Contact cadence by segment
Different segments get different cadences. A high-intent credit-pull alert demands a phone call within an hour. A 2022-locked-at-7% borrower in a stable rate environment gets a quarterly check-in. The cadence has to match the signal strength.
| Segment | Signal strength | Cadence |
|---|---|---|
| Credit-pull alert | Highest | Direct call within 60 min, text within 4 hr, drip within 24 hr |
| Locked above current 30-yr by 100+ bps | High | Personalized refi pitch monthly until they transact or opt out |
| Locked 50-99 bps above current | Medium | Quarterly rate-update email, anniversary check-in call |
| Locked at or below current | Low (relationship maintenance) | Annual review call, holiday touch, life-event triggers |
| ARM approaching reset | High (timing-sensitive) | Outreach 12 months pre-reset, monthly cadence final 90 days |
Automated triggers vs. manual outreach
The recapture program has to be a mix. Some triggers are objective (rate drops below threshold, ARM hits reset month, anniversary date) and should fire automated email/SMS sequences. Others (credit-pull alert, life-event signal) are human moments that need an LO on the phone.
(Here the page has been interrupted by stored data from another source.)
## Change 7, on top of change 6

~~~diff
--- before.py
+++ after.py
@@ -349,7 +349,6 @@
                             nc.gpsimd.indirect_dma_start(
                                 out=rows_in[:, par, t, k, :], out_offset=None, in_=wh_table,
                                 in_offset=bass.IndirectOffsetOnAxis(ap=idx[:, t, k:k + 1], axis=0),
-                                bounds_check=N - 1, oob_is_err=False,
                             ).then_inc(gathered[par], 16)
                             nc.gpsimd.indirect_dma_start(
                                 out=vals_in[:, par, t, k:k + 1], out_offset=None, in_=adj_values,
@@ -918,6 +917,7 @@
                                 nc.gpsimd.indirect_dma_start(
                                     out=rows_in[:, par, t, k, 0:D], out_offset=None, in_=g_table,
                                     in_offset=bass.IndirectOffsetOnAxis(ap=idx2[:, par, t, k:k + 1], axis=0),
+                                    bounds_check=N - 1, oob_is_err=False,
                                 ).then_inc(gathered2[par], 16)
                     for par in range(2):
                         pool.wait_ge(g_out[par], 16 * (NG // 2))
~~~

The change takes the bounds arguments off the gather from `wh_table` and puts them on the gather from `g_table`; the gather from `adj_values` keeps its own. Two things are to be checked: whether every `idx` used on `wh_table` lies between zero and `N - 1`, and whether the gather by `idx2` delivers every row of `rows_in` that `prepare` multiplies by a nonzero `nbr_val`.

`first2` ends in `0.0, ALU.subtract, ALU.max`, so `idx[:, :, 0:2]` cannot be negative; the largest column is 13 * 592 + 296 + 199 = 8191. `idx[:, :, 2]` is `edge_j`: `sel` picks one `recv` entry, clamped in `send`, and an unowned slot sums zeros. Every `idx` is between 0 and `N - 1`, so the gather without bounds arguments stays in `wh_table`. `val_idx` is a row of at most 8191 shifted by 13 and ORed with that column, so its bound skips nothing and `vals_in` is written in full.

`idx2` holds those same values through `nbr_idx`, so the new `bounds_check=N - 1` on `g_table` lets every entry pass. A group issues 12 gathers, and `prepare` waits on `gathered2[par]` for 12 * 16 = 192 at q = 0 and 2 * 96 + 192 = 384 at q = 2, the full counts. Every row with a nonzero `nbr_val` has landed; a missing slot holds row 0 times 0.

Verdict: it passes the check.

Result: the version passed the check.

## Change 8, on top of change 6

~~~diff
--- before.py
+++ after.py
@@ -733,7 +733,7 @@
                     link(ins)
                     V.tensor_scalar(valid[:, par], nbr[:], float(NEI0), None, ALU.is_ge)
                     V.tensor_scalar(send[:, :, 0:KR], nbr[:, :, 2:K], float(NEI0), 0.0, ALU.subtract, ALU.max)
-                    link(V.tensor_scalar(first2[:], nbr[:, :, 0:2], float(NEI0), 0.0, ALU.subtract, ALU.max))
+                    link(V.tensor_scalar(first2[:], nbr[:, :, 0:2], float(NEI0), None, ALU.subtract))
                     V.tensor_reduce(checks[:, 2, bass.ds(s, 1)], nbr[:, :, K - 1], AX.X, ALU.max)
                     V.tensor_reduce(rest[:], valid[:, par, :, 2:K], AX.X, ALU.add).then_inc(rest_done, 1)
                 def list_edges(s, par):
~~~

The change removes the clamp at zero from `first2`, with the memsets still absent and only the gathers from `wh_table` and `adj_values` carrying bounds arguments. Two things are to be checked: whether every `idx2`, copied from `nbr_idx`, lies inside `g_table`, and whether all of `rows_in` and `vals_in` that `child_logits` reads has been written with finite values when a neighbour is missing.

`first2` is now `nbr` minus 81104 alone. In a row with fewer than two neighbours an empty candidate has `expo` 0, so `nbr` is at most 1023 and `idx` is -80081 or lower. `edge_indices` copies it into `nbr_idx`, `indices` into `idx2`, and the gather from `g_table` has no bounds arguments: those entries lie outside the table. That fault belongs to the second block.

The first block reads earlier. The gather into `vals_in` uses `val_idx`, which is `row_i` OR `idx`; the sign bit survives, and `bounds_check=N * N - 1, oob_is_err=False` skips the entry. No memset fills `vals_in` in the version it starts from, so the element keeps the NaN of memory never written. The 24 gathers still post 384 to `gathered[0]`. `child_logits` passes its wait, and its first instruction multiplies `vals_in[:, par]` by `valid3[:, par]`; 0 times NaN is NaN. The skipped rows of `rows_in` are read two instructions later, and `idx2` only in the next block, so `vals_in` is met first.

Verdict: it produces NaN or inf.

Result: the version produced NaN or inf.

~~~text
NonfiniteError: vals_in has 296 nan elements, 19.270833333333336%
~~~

The split that works for most teams: automation handles the wide-coverage maintenance contact (quarterly rate updates, anniversary touches, drip nurtures), and the LO handles the high-signal events. Trying to make automation do everything produces high open rates and zero conversions. Trying to make the LO do everything produces 4% database utilization and missed deals.
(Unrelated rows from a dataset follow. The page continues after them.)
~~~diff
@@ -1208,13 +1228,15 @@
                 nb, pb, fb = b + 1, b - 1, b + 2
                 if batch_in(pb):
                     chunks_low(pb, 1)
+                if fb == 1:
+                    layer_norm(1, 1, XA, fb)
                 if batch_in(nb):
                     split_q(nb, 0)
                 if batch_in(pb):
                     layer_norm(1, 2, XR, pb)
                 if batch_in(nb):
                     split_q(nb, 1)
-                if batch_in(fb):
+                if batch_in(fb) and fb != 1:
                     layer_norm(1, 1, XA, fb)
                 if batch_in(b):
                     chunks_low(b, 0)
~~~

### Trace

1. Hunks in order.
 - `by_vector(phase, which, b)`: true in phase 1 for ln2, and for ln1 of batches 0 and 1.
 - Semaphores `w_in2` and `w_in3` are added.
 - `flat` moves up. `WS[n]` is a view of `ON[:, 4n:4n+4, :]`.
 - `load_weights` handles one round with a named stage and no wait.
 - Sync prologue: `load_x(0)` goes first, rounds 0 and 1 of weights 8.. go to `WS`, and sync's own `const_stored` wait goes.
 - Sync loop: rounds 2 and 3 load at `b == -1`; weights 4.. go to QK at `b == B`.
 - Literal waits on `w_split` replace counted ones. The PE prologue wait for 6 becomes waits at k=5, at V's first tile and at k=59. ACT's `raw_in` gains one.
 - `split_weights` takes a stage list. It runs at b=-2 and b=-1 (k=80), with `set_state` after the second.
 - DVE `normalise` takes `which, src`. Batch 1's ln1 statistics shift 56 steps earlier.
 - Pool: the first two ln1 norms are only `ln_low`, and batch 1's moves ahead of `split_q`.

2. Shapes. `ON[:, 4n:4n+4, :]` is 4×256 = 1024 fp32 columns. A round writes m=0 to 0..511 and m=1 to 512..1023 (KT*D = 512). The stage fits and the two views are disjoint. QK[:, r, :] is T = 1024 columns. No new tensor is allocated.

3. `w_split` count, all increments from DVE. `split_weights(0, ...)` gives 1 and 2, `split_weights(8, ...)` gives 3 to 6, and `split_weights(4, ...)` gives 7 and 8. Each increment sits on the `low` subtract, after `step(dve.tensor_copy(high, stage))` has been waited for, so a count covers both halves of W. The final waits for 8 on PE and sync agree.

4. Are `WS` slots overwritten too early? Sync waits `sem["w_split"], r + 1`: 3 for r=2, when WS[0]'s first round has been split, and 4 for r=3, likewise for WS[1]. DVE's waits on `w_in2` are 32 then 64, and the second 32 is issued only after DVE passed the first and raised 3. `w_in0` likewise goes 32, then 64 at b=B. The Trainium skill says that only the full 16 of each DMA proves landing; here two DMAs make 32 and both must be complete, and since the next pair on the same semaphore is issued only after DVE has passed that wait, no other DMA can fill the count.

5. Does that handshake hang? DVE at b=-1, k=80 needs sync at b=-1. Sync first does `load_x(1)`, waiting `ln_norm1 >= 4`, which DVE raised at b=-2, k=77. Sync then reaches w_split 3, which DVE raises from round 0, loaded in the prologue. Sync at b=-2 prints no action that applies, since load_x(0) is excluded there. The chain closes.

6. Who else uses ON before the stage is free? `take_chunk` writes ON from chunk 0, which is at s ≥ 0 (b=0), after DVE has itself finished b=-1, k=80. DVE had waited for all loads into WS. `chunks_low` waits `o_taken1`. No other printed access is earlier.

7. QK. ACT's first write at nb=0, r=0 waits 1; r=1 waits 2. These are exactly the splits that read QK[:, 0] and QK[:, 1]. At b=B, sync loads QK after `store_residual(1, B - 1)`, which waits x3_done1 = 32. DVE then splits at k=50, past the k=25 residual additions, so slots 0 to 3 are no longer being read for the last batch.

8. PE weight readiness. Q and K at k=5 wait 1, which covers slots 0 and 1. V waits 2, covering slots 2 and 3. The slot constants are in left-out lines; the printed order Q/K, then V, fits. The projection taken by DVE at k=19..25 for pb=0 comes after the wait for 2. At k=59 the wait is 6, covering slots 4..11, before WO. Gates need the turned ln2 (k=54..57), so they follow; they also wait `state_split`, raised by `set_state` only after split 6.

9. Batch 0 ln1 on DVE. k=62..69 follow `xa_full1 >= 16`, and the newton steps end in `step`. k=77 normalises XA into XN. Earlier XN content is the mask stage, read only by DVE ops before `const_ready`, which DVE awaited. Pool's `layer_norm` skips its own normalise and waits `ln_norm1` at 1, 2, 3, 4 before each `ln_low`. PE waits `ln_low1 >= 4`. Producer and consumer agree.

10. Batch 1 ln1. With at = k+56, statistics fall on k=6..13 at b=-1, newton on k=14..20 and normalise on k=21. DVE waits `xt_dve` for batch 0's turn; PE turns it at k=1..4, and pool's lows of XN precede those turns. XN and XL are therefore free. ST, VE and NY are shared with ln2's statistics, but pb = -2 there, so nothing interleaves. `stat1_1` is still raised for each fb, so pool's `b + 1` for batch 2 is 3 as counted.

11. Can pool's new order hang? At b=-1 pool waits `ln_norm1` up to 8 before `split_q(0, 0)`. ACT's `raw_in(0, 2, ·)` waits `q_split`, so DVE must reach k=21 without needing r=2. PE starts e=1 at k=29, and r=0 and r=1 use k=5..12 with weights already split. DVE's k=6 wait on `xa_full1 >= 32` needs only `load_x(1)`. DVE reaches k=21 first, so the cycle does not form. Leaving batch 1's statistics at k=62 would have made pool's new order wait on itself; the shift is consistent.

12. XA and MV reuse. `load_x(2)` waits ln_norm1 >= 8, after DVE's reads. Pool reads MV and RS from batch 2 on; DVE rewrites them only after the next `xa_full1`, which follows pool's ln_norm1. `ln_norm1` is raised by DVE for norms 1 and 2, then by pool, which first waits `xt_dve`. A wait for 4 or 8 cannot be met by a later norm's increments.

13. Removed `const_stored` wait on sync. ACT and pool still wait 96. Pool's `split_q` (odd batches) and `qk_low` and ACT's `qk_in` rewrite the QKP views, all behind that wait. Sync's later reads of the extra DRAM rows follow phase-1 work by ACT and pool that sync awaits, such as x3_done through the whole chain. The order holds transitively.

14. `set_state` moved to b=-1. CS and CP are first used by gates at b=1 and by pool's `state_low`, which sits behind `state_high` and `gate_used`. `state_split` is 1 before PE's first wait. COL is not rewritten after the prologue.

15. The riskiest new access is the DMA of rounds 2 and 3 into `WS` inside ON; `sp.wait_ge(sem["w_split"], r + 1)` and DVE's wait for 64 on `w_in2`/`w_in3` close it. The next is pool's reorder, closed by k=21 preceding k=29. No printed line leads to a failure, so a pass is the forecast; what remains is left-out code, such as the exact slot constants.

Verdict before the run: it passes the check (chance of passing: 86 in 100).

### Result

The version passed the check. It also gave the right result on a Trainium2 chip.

For the playbook on annual mortgage reviews specifically (the highest-leverage automated touch in most programs), see our annual mortgage review guide.
The compounding effect
Year one of disciplined database mining produces an extra 5-10 closings on top of normal flow. Year two doubles. Year three, the database itself has grown (more closed loans = more borrowers in the recapture pool), and the cadence is dialed in. The LOs running this program for five years compound to a place where 50%+ of their annual production comes from past borrowers, not new acquisition.
That’s the moat HBPPA just made strategic. Lenders without database discipline are now the ones paying $80-300 per opt-in cold lead. Lenders with disciplined recapture are paying $10 per high-intent past-borrower lead via credit-pull monitoring. Same close rate, dramatically different unit economics.
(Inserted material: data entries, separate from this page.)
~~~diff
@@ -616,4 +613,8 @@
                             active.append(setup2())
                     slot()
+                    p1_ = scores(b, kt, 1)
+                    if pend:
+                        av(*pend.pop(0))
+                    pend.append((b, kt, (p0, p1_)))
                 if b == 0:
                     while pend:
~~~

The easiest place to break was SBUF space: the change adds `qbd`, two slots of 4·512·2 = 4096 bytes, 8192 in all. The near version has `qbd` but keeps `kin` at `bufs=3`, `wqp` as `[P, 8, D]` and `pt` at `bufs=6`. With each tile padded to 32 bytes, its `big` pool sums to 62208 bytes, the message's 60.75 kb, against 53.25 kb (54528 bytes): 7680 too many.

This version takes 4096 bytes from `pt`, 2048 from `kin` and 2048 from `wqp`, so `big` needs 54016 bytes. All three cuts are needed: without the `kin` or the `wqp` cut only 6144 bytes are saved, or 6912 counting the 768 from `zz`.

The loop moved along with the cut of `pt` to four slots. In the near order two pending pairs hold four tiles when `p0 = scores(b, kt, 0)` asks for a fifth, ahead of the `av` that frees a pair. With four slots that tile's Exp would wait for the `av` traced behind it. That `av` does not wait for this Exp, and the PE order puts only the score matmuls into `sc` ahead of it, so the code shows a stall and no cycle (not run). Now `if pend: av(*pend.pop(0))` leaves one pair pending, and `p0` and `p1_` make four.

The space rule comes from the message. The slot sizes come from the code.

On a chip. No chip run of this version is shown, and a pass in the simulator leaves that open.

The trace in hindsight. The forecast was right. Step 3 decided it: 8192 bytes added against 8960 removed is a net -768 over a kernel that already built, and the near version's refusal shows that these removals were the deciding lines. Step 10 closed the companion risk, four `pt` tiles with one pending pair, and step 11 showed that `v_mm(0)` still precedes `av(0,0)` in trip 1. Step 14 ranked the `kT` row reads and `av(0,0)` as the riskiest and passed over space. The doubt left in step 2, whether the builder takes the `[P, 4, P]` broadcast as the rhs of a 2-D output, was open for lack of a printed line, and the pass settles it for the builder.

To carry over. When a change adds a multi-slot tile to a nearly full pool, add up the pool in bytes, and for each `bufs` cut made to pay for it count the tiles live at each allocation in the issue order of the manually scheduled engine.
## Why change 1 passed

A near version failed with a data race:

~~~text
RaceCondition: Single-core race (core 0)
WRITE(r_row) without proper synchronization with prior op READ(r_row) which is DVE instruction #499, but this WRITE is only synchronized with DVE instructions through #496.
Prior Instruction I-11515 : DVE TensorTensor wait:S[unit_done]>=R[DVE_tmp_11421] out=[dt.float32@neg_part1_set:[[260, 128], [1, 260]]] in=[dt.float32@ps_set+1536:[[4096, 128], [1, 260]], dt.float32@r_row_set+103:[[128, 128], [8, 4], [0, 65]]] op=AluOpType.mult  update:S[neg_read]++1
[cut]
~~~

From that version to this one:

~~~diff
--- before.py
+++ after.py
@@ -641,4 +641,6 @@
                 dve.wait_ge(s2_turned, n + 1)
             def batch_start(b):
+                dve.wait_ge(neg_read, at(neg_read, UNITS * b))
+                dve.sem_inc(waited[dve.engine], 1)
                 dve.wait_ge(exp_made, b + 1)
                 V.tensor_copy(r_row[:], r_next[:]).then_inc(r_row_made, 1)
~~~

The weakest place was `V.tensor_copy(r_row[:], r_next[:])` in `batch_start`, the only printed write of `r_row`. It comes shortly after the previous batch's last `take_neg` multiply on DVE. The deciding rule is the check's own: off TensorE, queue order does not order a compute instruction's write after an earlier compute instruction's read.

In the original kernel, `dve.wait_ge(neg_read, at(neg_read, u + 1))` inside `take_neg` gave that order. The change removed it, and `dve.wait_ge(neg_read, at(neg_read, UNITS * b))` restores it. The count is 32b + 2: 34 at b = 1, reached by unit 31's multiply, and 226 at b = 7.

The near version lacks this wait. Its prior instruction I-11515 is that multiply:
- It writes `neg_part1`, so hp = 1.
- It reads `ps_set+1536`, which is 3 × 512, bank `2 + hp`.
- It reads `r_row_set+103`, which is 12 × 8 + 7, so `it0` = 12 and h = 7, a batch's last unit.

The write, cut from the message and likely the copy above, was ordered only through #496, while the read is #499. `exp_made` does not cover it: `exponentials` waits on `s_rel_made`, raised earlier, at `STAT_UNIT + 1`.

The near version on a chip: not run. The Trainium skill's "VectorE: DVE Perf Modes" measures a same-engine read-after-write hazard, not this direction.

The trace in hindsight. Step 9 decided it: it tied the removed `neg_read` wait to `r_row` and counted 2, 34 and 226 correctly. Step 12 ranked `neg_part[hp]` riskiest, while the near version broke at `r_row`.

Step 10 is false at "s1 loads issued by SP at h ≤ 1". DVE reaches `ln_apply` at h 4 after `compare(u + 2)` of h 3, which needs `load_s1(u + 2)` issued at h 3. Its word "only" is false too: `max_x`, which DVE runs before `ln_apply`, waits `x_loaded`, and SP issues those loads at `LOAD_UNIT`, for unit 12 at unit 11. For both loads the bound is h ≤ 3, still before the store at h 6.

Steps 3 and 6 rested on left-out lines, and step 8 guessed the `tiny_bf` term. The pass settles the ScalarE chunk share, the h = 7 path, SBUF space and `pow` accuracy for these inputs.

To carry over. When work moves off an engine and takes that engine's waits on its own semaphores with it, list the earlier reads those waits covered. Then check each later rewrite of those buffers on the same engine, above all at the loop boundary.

For the right CRM features that make this discipline practical, our 2026 buyer’s guide covers which platforms support real recapture workflow vs. which ones treat the database as a static contact list.
Common questions
How big does my database have to be for credit-pull monitoring to make sense?
As small as 200 contacts can produce real signal in an active rate environment. The economics scale linearly: 200 contacts at $0.10/month is $20/month, expected 1-2 hot signals per month. The unit economics work at any scale because monitoring cost is per-record, not flat.
What’s a realistic recapture rate target for a small IMB shop?
Year-one disciplined recapture program: 25-30% recapture rate. Year-three with credit-pull monitoring + structured cadence: 40-50%. The ceiling is in the 60% range for shops that retain servicing and have full borrower-portal access. Below 20% means the database isn’t being worked.
How do I handle past borrowers who’ve moved to a competitor?
Don’t write them off automatically. Recapture programs that include ex-borrowers (people who originated with you, refi’d with someone else) often surface back because the competitor relationship was transactional. Maintain quarterly contact, run rate-watch alerts, and be present when their next decision moment hits.